When should I use CMYK instead of RGB?
Use RGB, HEX, or HSL for any screen-based medium (websites, apps, video, digital presentations). Use CMYK for print materials (business cards, brochures, posters, packaging). CMYK is a subtractive color model where ink absorbs light, while RGB is additive where light combines. Some bright screen colors cannot be reproduced in CMYK, which is why designs should always be converted to CMYK and proofed before commercial printing.
How do I find the complementary color of any color?
The complementary color is directly opposite on the color wheel, found by adding 180 degrees to the hue in HSL. For split-complementary, use plus and minus 150 degrees. Analogous colors are within plus or minus 30 degrees. Triadic colors are at 120-degree intervals. This converter displays the complementary color automatically in the results panel, and you can use the HSL values to calculate other color harmony schemes.
What is HSV and how does it differ from HSL?
HSV (Hue, Saturation, Value) and HSL (Hue, Saturation, Lightness) both use hue angle but handle brightness differently.

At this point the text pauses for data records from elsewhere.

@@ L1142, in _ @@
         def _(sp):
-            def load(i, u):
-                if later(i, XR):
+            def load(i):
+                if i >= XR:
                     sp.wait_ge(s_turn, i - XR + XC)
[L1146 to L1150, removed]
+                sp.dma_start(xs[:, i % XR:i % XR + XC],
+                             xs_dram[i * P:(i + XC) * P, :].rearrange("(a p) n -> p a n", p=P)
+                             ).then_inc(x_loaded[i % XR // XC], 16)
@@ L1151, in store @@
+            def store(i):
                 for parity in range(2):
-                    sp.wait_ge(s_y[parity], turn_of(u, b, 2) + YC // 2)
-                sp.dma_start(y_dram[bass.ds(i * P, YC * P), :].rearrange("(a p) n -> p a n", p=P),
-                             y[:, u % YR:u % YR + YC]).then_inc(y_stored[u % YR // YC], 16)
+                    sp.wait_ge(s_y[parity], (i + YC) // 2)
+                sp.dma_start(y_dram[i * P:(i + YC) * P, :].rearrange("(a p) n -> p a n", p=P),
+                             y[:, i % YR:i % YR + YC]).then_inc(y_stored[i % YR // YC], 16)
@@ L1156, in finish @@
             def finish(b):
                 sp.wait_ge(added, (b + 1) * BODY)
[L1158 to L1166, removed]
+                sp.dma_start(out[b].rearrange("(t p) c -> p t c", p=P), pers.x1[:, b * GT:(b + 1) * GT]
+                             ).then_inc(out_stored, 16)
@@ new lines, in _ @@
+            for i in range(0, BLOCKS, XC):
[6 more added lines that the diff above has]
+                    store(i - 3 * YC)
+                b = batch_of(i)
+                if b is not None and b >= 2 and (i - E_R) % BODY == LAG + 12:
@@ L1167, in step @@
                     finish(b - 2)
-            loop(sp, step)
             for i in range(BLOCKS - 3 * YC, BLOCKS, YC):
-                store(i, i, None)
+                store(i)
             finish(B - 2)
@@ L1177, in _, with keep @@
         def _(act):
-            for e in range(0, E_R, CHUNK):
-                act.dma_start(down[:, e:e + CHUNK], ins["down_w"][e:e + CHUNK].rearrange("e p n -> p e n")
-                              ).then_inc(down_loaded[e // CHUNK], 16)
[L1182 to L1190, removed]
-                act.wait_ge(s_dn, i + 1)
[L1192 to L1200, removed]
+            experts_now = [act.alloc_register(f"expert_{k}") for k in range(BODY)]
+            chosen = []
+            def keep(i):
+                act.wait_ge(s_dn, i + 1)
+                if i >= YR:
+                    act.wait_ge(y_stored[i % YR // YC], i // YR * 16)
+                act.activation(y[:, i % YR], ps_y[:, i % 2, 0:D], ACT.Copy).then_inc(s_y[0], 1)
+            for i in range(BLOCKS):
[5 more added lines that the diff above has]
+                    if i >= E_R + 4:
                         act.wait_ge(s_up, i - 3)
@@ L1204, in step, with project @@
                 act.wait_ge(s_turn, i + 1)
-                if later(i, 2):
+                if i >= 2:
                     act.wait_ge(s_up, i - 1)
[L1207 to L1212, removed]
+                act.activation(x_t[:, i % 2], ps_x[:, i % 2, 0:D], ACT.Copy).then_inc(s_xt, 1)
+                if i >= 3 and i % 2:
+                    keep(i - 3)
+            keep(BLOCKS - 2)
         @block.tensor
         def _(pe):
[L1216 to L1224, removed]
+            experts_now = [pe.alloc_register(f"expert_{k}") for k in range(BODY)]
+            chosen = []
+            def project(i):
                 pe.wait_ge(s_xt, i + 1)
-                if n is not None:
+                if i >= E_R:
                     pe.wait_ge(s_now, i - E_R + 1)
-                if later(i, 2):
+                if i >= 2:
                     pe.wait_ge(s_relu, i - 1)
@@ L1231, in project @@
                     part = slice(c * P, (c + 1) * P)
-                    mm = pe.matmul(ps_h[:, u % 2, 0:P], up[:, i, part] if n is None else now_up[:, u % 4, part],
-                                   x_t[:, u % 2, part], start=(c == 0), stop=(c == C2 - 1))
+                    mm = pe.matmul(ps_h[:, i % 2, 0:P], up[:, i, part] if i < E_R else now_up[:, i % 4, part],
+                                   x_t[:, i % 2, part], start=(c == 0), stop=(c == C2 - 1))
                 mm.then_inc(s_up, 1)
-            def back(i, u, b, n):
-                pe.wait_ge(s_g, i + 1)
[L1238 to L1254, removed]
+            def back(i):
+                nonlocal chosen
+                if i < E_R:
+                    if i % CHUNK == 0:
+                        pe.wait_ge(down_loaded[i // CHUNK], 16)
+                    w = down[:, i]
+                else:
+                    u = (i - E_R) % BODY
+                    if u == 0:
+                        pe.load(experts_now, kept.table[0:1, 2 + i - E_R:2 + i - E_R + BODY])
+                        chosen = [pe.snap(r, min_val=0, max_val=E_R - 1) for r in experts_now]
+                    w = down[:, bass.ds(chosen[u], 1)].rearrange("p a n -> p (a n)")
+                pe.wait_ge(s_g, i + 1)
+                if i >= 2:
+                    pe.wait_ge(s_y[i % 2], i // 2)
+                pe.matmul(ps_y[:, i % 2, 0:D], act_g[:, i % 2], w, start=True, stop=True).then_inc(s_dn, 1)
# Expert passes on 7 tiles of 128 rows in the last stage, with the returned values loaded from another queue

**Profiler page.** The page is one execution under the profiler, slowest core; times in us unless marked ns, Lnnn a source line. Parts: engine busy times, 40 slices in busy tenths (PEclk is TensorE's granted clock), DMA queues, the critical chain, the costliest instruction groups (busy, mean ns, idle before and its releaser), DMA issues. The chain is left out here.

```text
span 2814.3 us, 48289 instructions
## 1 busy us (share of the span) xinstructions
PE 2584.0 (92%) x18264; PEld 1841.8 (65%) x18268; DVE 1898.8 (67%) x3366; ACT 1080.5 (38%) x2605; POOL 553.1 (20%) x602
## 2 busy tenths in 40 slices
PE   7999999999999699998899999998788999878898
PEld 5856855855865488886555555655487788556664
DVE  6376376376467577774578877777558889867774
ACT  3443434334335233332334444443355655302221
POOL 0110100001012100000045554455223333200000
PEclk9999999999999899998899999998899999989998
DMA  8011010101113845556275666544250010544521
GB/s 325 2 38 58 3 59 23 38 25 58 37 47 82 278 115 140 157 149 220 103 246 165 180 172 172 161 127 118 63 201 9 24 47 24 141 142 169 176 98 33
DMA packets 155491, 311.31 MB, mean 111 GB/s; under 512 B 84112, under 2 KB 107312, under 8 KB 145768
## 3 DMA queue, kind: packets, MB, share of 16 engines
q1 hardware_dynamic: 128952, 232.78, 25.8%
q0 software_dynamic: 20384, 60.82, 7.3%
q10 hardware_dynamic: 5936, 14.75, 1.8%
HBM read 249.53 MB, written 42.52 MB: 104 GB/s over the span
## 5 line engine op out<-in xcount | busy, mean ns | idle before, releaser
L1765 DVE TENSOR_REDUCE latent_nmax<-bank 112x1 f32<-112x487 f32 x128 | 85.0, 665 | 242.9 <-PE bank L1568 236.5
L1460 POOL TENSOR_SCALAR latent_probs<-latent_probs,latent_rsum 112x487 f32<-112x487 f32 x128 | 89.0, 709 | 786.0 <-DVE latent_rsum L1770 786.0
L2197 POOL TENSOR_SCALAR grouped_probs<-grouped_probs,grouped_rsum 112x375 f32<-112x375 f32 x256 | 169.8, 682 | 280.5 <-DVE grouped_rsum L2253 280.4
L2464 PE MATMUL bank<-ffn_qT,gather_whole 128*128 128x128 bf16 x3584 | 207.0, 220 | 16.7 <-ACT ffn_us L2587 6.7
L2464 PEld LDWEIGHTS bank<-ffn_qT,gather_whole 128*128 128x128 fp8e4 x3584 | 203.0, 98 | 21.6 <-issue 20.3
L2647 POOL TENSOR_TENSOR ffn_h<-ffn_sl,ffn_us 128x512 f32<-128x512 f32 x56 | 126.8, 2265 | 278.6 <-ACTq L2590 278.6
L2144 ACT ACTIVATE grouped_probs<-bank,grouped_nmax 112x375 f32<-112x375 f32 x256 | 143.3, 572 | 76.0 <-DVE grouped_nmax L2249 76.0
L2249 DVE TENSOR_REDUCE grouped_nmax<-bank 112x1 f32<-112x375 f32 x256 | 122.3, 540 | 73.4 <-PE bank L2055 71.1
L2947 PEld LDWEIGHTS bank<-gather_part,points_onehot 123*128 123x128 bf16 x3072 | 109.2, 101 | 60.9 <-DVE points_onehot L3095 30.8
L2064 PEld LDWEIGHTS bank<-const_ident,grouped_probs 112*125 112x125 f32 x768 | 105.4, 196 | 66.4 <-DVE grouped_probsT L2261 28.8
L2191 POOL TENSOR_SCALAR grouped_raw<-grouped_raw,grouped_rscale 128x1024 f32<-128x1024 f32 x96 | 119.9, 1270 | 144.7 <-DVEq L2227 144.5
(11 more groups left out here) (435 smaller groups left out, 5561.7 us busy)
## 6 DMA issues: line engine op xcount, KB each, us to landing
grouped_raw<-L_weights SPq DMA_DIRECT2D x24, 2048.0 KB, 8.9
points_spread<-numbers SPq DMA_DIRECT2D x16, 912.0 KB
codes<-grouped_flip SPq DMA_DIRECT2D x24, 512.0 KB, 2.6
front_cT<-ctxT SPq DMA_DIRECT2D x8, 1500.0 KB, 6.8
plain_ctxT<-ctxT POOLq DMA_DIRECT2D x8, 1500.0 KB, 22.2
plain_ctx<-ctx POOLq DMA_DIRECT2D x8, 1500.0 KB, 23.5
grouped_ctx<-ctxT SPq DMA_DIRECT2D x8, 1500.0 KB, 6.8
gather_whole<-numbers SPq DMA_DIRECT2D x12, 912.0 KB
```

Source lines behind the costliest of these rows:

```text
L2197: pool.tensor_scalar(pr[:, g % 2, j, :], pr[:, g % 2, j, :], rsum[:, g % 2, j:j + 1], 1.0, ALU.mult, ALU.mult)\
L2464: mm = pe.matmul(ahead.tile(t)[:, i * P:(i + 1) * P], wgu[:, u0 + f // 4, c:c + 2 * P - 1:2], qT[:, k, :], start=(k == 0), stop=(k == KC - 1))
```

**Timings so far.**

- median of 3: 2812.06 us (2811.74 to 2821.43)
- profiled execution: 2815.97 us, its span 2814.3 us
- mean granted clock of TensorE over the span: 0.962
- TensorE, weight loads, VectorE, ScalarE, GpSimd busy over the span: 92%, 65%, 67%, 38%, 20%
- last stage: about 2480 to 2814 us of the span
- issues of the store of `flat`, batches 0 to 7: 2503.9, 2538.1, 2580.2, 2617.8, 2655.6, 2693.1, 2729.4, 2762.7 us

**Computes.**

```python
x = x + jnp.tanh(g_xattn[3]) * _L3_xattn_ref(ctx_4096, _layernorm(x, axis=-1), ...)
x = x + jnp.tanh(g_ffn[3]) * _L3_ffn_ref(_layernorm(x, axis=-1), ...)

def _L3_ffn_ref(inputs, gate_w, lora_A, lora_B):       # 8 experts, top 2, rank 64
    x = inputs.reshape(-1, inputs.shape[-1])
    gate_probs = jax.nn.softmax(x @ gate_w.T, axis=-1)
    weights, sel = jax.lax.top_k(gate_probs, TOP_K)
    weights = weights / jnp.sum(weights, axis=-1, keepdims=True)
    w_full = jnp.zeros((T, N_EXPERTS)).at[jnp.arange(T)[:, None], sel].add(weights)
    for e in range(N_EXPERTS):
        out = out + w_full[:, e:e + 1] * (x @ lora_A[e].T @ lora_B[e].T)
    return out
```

In HSV, value represents maximum brightness, with saturation controlling white mixture. In HSL, lightness ranges from black (0%) through pure color (50%) to white (100%). HSV is common in color pickers like Adobe Photoshop, while HSL is standard in CSS. Use our number base converter to understand the hexadecimal math behind HEX codes.
How do I convert a HEX color code to RGB values?
Split the 6-character hex code into three pairs. Convert each pair from base-16 to base-10. For #1A56DB: 1A = 26 (Red), 56 = 86 (Green), DB = 219 (Blue), giving rgb(26, 86, 219). For shorthand 3-character hex codes like #F80, expand each character to a pair: #FF8800, then convert normally. This converter handles all conversions automatically and displays CSS-ready values you can copy directly into your code.
Why do colors look different on screen versus when printed?
Screen and print use fundamentally different color models. Screens emit light using additive RGB, while printers use subtractive CMYK ink. The CMYK gamut is smaller, so vivid screen colors like neon green or electric blue cannot be reproduced in print. Monitor calibration, paper type, ink quality, and ambient lighting further affect appearance. For accurate matching, use ICC color profiles and request a printed proof before large print runs.